Explanation of Responses:

* If the form is filed by more than one reporting person, see Instruction 4(b)(v).
** Intentional misstatements or omissions of facts constitute Federal Criminal Violations. See 18 U.S.C. 1001 and 15 U.S.C. 78ff(a).
(1) On May 21, 2002, SmithKline Beecham Corporation ("SKB") and Lehman Brothers Finance S.A. ("Lehman") entered into five transactions (each, a "Transaction") governed by an ISDA Master Agreement, each of which initially related to 1,000,000 shares of Common Stock of the Issuer (the "Shares"). At the time of extension described below, each Transaction related to 2,000,000 Shares as a result of a stock split on June 20, 2005.
(2) On June 7, 2006, each Transaction was extended. As extended, the Transactions provide for SKB to deliver to Lehman, for settlement on November 11, 2010 ("Transaction 1"), August 10, 2012 ("Transaction 2"), April 12, 2010 ("Transaction 3"), June 10, 2011 ("Transaction 4") and January 12, 2012 ("Transaction 5"), a number of Shares (the "Settlement Shares") to be determined based on the formula described in the Reporting Person's filing on Form 4 dated June 8, 2002, as follows: If the price of the Shares determined near the original settlement date of a Transaction (the "Final Price") is at or below a specified Depreciation Floor ($41.19 per Share for Transaction 1, $40.60 for Transaction 2, $41.30 for Transaction 3, $40.96 for Transaction 4 and $40.73 for Transaction 5), SKB will be obligated to deliver all the Shares underlying that particular Transaction.
(3) If the Final Price is above the specified Depreciation Floor and at or below a specified Appreciation Cap as defined in each Transaction ($53.49 per Share for Transaction 1, $60.98 for Transaction 2, $52.08 for Transaction 3, $55.38 for Transaction 4 and $57.68 for Transaction 5), SKB will be obligated to deliver a number of Shares equal to the number of Shares underlying that particular Transaction multiplied by the Depreciation Floor divided by the Final Price.
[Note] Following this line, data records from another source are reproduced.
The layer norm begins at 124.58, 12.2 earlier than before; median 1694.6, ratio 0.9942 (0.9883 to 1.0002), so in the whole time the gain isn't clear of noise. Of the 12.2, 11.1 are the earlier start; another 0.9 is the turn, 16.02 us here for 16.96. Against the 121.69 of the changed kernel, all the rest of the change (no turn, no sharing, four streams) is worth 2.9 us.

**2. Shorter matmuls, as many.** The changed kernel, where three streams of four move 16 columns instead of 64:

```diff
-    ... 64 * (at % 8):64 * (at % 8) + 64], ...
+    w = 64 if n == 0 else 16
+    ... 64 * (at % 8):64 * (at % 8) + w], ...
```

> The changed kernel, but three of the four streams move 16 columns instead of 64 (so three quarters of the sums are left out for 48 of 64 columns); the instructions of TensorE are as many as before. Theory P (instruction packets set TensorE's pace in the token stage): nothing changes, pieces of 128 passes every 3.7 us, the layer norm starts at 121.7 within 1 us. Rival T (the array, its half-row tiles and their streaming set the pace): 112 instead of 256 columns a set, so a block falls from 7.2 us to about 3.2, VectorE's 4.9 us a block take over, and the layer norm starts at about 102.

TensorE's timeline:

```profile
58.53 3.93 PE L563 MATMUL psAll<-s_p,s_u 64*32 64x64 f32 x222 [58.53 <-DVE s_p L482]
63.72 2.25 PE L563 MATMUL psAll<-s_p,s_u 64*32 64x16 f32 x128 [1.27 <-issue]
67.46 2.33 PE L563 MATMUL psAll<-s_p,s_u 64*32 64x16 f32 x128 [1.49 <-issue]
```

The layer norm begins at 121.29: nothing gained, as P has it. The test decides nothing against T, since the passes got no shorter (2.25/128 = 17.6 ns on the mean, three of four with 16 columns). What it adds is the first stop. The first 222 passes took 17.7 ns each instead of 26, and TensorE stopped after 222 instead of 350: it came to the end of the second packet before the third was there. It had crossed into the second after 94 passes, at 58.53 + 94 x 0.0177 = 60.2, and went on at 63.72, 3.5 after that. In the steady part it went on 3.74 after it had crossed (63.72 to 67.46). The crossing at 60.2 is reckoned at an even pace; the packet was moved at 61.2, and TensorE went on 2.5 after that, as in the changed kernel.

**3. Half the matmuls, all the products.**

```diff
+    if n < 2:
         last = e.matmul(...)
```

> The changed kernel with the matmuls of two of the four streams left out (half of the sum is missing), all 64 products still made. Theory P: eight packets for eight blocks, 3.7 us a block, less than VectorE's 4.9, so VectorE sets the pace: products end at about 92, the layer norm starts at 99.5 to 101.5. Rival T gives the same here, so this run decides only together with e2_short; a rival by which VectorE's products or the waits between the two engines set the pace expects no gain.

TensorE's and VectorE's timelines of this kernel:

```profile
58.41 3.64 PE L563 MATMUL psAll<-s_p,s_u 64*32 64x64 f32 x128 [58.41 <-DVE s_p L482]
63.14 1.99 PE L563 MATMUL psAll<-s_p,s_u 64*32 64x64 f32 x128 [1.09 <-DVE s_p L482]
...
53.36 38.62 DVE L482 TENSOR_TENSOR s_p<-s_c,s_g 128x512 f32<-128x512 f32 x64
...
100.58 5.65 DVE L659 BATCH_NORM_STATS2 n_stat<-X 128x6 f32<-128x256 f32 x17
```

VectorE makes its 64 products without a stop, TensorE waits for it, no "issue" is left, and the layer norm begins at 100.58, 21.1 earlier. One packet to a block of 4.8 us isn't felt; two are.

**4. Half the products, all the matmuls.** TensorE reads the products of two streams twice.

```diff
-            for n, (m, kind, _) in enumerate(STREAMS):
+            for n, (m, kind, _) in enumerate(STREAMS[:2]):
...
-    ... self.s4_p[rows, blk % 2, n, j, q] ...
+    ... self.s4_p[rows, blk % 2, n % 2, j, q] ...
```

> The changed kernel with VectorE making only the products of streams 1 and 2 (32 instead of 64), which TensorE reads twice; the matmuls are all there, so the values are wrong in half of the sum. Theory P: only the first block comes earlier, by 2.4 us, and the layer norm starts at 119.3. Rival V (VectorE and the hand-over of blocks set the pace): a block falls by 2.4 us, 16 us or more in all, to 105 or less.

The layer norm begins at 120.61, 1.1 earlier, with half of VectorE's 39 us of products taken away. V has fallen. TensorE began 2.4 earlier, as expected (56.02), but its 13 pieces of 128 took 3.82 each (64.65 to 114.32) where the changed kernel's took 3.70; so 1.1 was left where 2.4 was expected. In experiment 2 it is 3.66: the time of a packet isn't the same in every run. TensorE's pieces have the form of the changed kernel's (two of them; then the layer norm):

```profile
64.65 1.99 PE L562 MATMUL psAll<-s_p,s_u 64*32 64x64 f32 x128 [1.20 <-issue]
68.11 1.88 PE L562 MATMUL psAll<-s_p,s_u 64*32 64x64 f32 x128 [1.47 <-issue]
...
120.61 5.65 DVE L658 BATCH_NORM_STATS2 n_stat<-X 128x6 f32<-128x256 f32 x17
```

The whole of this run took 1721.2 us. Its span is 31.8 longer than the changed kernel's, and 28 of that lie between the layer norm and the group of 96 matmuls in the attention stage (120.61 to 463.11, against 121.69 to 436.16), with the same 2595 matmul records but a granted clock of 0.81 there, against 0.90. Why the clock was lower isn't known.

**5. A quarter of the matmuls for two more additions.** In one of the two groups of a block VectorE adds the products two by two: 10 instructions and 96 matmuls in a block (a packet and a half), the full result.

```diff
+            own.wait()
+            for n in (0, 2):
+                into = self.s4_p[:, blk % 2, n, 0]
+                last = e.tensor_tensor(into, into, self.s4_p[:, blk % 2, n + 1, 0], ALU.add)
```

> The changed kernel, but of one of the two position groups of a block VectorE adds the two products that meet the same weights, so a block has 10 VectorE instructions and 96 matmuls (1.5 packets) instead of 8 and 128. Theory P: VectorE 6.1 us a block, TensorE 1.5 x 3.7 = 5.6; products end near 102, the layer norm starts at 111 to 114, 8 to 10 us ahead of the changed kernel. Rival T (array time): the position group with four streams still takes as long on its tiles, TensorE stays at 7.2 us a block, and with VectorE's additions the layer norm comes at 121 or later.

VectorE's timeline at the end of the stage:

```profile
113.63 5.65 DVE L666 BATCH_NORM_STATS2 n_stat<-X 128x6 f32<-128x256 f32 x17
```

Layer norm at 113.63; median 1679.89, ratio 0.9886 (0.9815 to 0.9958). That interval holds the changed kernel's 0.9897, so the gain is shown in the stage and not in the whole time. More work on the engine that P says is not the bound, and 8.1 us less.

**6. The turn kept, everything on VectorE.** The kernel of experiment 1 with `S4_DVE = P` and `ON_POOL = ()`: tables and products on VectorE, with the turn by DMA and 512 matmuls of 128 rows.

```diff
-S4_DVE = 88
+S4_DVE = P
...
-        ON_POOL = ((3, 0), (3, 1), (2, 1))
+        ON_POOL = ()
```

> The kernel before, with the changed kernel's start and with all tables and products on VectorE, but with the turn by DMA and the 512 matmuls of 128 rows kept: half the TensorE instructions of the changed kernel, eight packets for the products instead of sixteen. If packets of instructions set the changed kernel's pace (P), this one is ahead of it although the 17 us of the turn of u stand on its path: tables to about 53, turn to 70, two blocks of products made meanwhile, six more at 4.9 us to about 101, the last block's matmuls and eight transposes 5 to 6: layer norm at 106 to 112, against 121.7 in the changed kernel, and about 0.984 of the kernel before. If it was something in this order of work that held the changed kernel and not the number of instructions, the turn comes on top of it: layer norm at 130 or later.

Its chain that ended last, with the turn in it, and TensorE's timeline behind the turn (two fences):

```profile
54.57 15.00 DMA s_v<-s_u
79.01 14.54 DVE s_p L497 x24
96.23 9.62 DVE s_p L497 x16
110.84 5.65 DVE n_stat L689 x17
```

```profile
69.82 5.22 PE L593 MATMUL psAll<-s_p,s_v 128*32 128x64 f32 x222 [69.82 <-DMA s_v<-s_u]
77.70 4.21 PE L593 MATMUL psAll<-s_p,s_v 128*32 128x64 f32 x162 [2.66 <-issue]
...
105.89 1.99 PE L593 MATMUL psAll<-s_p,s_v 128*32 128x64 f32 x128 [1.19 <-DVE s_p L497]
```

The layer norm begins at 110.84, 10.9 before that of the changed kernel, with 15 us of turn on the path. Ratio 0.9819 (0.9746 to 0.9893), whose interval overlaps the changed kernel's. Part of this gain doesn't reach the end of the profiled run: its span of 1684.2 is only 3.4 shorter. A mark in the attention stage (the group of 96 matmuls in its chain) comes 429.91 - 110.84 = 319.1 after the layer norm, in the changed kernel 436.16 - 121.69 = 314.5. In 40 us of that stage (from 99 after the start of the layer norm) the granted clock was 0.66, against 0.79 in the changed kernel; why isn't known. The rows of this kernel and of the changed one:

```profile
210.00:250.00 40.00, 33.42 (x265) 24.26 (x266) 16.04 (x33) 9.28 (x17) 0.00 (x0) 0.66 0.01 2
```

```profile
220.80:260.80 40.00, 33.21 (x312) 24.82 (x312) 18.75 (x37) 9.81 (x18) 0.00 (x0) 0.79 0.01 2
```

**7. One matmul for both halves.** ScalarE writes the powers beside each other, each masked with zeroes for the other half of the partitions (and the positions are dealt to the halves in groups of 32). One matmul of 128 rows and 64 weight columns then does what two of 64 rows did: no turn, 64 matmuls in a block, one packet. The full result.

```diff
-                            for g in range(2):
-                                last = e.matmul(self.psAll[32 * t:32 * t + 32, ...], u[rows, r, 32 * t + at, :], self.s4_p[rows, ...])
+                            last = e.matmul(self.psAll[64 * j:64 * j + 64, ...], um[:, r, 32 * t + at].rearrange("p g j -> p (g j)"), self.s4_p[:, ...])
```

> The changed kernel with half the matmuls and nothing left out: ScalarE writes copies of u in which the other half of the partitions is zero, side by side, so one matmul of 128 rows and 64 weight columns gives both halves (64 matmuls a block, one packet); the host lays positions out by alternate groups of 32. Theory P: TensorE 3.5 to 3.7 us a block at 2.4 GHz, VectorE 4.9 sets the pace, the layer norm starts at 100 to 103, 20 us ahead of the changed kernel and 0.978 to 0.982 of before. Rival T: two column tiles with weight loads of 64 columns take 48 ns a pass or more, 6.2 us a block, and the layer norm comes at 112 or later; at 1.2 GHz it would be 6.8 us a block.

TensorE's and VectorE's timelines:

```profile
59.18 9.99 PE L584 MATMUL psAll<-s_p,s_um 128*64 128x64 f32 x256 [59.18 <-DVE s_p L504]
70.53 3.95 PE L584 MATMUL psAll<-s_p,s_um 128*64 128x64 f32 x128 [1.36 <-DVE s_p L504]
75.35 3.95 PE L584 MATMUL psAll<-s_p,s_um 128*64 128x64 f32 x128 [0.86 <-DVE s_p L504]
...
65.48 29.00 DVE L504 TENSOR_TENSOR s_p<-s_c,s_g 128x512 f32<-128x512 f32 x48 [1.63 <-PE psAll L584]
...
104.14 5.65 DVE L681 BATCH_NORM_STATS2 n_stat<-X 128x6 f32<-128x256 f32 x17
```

If the Final Price is above the specified Appreciation Cap, SKB will be obligated to deliver a number of Shares equal to the number of Shares underlying that particular Transaction multiplied by (i) 1.0 minus (ii) (a) the Appreciation Cap minus the Depreciation Floor divided by (b) the Final Price.
(4) In any case, Lehman is obligated to pay SKB under each Transaction upon settlement an amount equal to the sum of (i) the product of (A) the Settlement Shares multiplied by (B) the lesser of (x) the Extended Appreciation Cap ($63.88 for Transaction 1, $67.28 for Transaction 2, $62.75 for Transaction 3, $65.02 for Transaction 4, $66.15 for Transaction 5) and (y) the greater of (1) the Extended Depreciation Floor ($49.57) and (2) the price of the Shares determined near the extended settlement date of a Transaction (the "Extended Final Price"), plus (ii) the product of (A) the excess of 2,000,000 over the Settlement Shares multiplied by (continued in footnote 5)
(5) (B) if (x) the Extended Final Price is less than or equal to the Extended Depreciation Floor, the Extended Depreciation Floor minus the Extended Final Price, (y) the Extended Final Price is greater that the Extended Appreciation Cap, the Extended Appreciation Cap minus the Extended Final Price or (z) if the Extended Final Price is greater than the Extended Depreciation Floor and less than or equal to the Extended Appreciation Cap, zero. The Adjustment Letter evidencing the extension of the Transactions will be filed as an Exhibit to Amendment No. 5 to Schedule 13D to be filed by the Reporting Person.
(6) Shares are held of record by SKB, a wholly owned subsidiary of Reporting Person.
(7) Adjusted to reflect the two-for-one stock split effected by the Issuer on June 20, 2005.